In mice, the researchers found cancer cells were more likely to spread to the bone and form lesions when high levels of LOX were present. Injecting the mice with cancer cells producing lower amounts of LOX, or blocking the activity of LOX with antibodies, reduced the ability of the cancer cells to form lesions in the bone.
The researchers found high levels of LOX upsets the normal balance of bone formation and "digestion". It encourages more bone-digesting cells to form, overwhelming the action of the bone-forming cells and causing small lesions of destroyed bone to start to form. These lesions are then colonised by circulating tumour cells, allowing the formation of bone metastases.
The researchers found giving the mice with tumours a bisphosphonate stopped bone lesions forming, but did not affect the growth of the original tumour. Bisphosphonates also reduced the ability of injected cancer cells to settle in the bone and develop bone metastases if they were given to mice at the time of injection.
How did the researchers interpret the results?
The researchers concluded they have discovered new information about the way bone metastases form from breast tumours. They say this opens up the possibility of developing new treatments for breast cancer.
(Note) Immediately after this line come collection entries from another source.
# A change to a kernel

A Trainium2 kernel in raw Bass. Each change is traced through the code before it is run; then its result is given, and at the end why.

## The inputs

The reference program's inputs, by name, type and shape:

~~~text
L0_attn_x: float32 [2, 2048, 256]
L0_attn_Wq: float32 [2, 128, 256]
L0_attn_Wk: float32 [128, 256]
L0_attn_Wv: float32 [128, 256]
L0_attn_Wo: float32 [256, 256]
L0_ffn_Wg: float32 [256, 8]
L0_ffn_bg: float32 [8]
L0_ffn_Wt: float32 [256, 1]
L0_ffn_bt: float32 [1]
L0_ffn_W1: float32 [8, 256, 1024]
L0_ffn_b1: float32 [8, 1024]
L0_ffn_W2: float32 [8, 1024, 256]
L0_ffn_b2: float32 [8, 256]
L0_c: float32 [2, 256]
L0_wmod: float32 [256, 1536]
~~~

They suggest that: "Bisphosphonate treatment of patients with high-LOX-expressing tumours after surgery could prevent the establishment and growth of circulating tumour cells within the bone."
This research has identified how breast tumours create conditions that allow them to spread into the bone. Most of this research was in mice, but initial experiments suggest these findings may apply in humans as well. Researchers are likely to carry out further study to confirm this.
As part of their research, researchers found a bisphosphonate – a drug that can reduce bone breakdown – was able to reduce bone metastases in mice.
These drugs are already used to treat osteoporosis and people who have advanced malignancies affecting their bone. This means that getting approval for human studies testing the effect of these drugs on the spread of breast cancer to the bone should easier than if a completely new drug was being tested.
However, we will not know for certain whether it is effective in humans until these trials are carried out. If it does work, there will still be a lot to investigate – for example, the best dose or length of treatment to use, or when best to give it.
Researchers may also try to develop alternative ways to disrupt this pathway and stop or reduce tumour spread to the bones. New treatments would require a longer time to develop and reach the human testing stage.
Such treatments would be aimed at reducing spread to the bone, but would not be expected to have any effect on the main breast tumour itself or on spread to other parts of the body, such as the brain or lungs. This means it would need to be combined with other treatments, such as chemotherapy and surgery.
This study adds another piece of knowledge to the overall picture we have of breast cancer biology, and opens up another avenue for investigation in the search for new approaches to treatment.